If you drop something, and there is no interference, can you not absolutely predict that it will fall? Do you cause it to fall, or do you only cease to cause it to be supported? Is not gravity a force beyond your control that actually causes things to fall? You do not cause gravity, so how do you predict things will fall without causing them to?

Are you essentially arguing that an omniscient being could predict that I would have a particular fleeting thought at precisely 8.24am on the 31st of August, 2015, based on nothing more than a complete awareness of every variable present at the first moment of creation?
 
Are you essentially arguing that an omniscient being could predict that I would have a particular fleeting thought at precisely 8.24am on the 31st of August, 2015, based on nothing more than a complete awareness of every variable present at the first moment of creation?

Omniscience is a completely different issue. This degree of specificity is never claimed of such prediction. Given the person's nature, history, and the stresses and stimuli likely, predictions such as who will or will not "find" a god over their entire lifetime become probabilistic.

Or think of it this way.

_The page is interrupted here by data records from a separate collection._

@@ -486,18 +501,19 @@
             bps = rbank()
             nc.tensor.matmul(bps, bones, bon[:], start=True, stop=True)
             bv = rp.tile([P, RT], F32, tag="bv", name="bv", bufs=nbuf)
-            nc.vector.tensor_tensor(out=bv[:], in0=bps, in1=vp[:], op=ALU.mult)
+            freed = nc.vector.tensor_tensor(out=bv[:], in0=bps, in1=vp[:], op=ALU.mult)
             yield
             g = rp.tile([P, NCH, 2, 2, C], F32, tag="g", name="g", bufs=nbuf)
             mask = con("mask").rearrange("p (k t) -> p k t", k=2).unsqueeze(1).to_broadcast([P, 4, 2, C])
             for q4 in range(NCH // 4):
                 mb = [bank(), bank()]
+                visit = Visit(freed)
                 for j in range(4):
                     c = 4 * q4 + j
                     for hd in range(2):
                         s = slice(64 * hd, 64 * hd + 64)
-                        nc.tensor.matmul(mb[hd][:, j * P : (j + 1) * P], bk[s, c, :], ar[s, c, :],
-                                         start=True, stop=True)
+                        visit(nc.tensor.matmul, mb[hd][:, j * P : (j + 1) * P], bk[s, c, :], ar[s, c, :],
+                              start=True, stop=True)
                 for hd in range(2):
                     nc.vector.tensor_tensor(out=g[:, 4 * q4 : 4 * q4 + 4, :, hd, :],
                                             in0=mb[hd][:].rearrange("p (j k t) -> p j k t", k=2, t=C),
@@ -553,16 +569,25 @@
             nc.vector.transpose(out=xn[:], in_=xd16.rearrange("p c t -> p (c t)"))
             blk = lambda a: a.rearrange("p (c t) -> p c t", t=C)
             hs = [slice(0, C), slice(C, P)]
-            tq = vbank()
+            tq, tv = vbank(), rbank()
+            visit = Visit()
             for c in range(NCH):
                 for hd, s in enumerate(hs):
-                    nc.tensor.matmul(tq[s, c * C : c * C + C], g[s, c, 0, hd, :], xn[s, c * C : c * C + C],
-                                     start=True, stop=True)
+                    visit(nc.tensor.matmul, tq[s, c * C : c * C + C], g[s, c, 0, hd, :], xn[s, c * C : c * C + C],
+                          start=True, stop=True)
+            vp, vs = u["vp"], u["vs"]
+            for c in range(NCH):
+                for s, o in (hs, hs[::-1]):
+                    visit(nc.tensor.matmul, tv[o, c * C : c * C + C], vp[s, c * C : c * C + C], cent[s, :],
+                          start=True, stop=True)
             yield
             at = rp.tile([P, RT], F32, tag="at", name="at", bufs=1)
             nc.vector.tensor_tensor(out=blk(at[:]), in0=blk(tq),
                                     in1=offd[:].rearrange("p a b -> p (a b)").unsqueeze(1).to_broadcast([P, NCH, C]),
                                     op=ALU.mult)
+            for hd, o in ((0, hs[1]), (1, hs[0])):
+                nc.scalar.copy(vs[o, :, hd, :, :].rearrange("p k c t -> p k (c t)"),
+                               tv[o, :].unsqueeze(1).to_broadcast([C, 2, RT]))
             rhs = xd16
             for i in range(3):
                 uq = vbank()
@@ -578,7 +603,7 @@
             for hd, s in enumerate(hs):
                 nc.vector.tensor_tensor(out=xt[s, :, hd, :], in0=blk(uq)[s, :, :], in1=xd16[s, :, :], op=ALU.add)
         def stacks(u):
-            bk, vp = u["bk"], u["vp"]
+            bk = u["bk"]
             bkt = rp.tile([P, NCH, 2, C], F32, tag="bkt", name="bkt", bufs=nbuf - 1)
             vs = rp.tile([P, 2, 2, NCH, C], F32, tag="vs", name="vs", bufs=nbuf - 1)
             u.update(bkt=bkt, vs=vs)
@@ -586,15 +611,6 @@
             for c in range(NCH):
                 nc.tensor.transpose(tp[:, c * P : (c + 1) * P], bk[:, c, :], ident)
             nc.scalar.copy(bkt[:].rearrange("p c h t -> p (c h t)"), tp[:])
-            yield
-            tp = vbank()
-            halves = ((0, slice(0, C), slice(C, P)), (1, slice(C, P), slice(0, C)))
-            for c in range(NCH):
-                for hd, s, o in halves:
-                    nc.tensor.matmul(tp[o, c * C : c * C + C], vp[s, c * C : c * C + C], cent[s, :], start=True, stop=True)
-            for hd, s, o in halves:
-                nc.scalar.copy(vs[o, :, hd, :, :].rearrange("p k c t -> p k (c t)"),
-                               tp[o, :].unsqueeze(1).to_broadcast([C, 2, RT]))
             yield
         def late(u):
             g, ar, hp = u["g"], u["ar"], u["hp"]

The probability that you will make a specific choice in a specific moment is vastly lesser than that of making that same choice some undetermined time within an entire lifespan.
 
Omniscience is a completely different issue. This degree of specificity is never claimed of such prediction. Given the person's nature, history, and the stresses and stimuli likely, predictions such as who will or will not "find" a god over their entire lifetime become probabilistic.

Or think of it this way. The probability that you will make a specific choice in a specific moment is vastly lesser than that of making that same choice some undetermined time within an entire lifespan.

Yeah, we're on a different page then. I have no issue with the logical consistency here. There is certainly an abundance of theists however who claim that God's knowledge of future events is absolute, and that probability doesn't factor into the equation at all. It is that position that I take issue with when it is accompanied by the claim that free will is something more than just an illusion.
 
Yeah, we're on a different page then. I have no issue with the logical consistency here. There is certainly an abundance of theists however who claim that God's knowledge of future events is absolute, and that probability doesn't factor into the equation at all. It is that position that I take issue with when it is accompanied by the claim that free will is something more than just an illusion.

But do they claim the accuracy you implied?

There is also the matter of what may be "future" to a god. If our future is a god's present then there is nothing "yet to unfold". In that case, it does not even take omniscient, only omnipresence, to know what happens.

Or let me put it this way. Omniscience is not absolute knowledge, only maximal knowledge. Quantum physics has shown us that some things are fundamentally indeterminate, so until they occur there could be nothing to be known, as nothing determines their specific present state. In that case, only present knowledge is "absolutely" possible.
 
But do they claim the accuracy you implied?

There is also the matter of what may be "future" to a god. If our future is a god's present then there is nothing "yet to unfold". In that case, it does not even take omniscient, only omnipresence, to know what happens.

The above is most often the sort of assumption that underpins the claim that God's knowledge of future events is absolute. This is what I was exploring with RoccoR earlier in this thread:

To reiterate, if what we call the future already exists (which is one of the possibilities that you're positing), then it always has. Every "slice" of time, so to speak, exists eternally. If we can say that there was a creation event (as much of a difficulty as it may be to talk in those terms given a transcendent creator) then such an event was not merely the creation of a first moment destined to dynamically unfold into subsequent moments, but the creation of the fullness of all things present and future simultaneously. In other words, you, me, everyone else, and indeed every single thing that any of us will ever do, was predefined in that creation event.